I looked around at the eight workers who were enjoying this setback far too much.

“Since we’re on hold on this water tank and windmill, why don’t you all head back to the ranch. There’s a feed order waiting for pick up in Copper Falls and the steer pens need mucked out. We’ll be moving the cows and heifers to pasture in a few weeks, so all the calves will need to be tagged tomorrow.”

The younger men jumped to it. Perry, who was twenty-two, and Kyle, at thirty-five, hung back as the hands climbed into one of two beater Ford pickups we had for ranch use. Dust rolled behind them as they followed along in Landon’s path.

“Can you get your grandfather back here to dowse another site?” I asked Perry.

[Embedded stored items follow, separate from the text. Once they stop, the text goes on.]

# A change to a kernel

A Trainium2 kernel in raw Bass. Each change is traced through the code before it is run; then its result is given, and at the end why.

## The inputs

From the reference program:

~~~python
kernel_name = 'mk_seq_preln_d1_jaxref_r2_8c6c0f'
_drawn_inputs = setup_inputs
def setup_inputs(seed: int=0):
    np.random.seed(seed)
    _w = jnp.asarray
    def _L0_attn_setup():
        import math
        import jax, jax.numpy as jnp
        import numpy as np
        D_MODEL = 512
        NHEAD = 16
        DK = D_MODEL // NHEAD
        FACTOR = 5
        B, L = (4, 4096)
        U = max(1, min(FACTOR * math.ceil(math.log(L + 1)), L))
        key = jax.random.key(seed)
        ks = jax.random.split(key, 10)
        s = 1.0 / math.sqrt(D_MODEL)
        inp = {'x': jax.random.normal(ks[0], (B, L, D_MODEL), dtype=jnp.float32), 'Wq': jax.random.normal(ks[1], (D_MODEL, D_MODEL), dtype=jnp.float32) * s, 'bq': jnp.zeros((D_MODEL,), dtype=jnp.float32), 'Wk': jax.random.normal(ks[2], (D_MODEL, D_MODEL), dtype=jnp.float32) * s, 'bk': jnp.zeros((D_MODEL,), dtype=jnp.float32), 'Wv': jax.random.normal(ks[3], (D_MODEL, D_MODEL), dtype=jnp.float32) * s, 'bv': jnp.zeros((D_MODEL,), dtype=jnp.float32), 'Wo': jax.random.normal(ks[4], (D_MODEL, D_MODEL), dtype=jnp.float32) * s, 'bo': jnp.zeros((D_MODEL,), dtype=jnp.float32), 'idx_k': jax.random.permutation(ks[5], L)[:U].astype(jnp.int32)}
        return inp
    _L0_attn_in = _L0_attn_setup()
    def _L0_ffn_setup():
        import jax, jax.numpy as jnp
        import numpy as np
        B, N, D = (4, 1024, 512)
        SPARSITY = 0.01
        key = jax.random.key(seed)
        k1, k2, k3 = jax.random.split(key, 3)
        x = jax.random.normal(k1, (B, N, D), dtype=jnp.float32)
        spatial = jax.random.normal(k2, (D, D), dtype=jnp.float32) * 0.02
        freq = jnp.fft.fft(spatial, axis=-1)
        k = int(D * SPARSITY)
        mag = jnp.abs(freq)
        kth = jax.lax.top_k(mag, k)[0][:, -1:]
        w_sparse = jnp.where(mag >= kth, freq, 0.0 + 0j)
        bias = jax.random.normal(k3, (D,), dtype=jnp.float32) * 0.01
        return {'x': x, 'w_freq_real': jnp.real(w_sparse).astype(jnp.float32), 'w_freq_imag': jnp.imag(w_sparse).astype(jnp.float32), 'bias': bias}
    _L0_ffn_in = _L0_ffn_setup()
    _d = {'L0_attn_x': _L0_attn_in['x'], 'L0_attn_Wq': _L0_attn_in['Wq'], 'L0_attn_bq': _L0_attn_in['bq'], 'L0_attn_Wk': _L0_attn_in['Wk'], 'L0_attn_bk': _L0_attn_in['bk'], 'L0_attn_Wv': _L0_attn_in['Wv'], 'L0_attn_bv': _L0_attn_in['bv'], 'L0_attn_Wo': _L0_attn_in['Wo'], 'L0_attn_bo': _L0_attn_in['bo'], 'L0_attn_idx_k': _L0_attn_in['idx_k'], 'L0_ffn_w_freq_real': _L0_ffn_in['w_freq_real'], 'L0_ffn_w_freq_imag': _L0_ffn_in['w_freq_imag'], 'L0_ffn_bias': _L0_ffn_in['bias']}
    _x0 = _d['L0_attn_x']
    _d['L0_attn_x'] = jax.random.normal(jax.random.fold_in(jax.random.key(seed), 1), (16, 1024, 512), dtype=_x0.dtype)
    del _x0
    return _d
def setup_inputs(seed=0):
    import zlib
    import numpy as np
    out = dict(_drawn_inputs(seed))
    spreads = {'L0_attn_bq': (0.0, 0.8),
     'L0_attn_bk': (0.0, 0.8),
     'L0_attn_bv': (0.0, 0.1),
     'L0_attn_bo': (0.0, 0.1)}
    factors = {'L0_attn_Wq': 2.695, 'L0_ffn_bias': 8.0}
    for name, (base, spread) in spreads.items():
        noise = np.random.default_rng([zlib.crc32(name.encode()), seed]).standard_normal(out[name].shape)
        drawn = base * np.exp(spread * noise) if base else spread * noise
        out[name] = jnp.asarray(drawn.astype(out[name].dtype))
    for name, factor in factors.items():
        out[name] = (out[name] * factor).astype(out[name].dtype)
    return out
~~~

“Yeah, probably. I’ll call him when we’re back home.” He looked skyward. “Should I tell Joe to head back?” He cocked a thumb at the man napping in his excavator. I nodded. It irked me to no end to lose this watering spot. Now we’d have to move down the old creek bed, hoping that Aaron Yellow Horse could locate the creek that had mysteriously started running underground two years ago. This was prime grazing land for the cattle. Having water easily accessible to them and the wildlife that would use the watering tank would have been a great asset.

“Okay, do that. I’m heading home for lunch then I’ll be up at the big house to explain to the owner about insemination techniques.”

They both had a chuckle at my expense then went about their duties. Kyle would get Joe and the digger taken care of. He’d already been paid for the job and now would get a second call. Perry would make sure the hands were following orders, which they did for the most part. Young men tended to get easily distracted, but overall they were a good, hard-working group. And I got to spend the next hour with two gay men and an Asian woman from Manhattan to explain standing heat cycles. It was all Bane’s fault.